Conventional financial wisdom has it that clearing your debts is often the first step toward financial wellness. However, for most, this becomes a question of priorities. If you’ve had a good month from your gigs, don’t rush to reward yourself with some pointless or fleeting expense. Instead, use an app like Mint to keep track of your cash flow. Mint can help you track your income and set budgets for your usual expenses, like bills and groceries. Consider whittling away your remaining loan balances with the extra money that you earn.
If pressed to choose between putting in money for your retirement or paying extra to service your debt, it’s advisable to prioritize your retirement fund (as Time magazine has written). The reason is that contributions carry tax incentives. Funds could also have gains that are higher than your student loan interest, which would make you better off in the long run.
Just make sure you make your monthly payments to your student loan. Keeping your debt manageable will at least stop you from hemorrhaging money from unnecessary interest.
Be your own boss.
Stop thinking of the gig economy as something to tide you over, as your “side hustle” or as a chill way to earn a living. Maximize every opportunity to earn through these platforms, but also think of the long term. While some may argue that working in the gig economy is like entrepreneurship, participating in centralized platforms means you’re still working for large corporations.
So, work on transitioning to real business ownership versus gig employment. You’re more than halfway there anyway. Specifically, you’re already the one in charge of your operating expenses and your equipment. And by participating in platforms, you may have gained access to ready customers and the automated tools you’ll need to manage things like invoicing and collections.
Business processes can easily be dealt with, using technology. Services like QuickBooks and Xero can help you manage your books and numbers. Why not work on making the platform you choose relevant for your own context? Take advantage of the opportunity to network with your customers. Get to know them. Building relationships will make it easy for you to take them with you when you eventually leave to run your own outfit.
See gig work as a means to an end.
Financial stability requires serious planning on your part.
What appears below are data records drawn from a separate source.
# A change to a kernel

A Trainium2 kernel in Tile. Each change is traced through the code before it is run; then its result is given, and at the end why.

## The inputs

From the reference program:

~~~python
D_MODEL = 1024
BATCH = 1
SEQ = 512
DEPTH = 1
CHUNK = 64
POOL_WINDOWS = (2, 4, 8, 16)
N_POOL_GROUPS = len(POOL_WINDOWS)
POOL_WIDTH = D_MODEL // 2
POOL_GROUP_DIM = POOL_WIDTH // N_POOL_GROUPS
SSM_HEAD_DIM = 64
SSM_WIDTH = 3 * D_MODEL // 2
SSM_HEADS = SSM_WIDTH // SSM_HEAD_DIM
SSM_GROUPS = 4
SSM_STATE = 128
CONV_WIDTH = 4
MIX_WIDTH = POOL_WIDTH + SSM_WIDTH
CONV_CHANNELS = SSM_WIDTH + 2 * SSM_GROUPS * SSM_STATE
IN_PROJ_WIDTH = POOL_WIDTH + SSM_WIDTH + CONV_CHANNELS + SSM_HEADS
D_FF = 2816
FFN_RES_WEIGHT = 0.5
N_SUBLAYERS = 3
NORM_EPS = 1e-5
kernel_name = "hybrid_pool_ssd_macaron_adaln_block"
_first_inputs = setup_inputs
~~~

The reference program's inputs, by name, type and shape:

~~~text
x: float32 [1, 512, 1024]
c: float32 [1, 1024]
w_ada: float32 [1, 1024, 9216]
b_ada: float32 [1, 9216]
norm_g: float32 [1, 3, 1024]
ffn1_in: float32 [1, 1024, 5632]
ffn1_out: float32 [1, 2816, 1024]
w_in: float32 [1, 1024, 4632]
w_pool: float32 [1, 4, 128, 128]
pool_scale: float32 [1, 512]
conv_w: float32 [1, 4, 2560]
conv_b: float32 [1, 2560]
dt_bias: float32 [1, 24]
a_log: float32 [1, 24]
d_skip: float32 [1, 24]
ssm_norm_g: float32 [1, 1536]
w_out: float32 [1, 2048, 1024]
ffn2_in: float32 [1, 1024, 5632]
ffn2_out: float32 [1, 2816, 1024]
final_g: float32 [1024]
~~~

Start by overcoming the mentality that gigs and freelance work are a more relaxed way to earn money.
Alternately, take advantage of the flexibility that gig work brings, to develop yourself and build toward something greater. Always keep in mind that rainy days will come, and that you’re aging. That’s why being wise with money should start sooner rather than later. Draw up plans on how you’ll manage your finances, with the goal of becoming independent, freeing yourself from the clutches of debt and putting away savings for your future.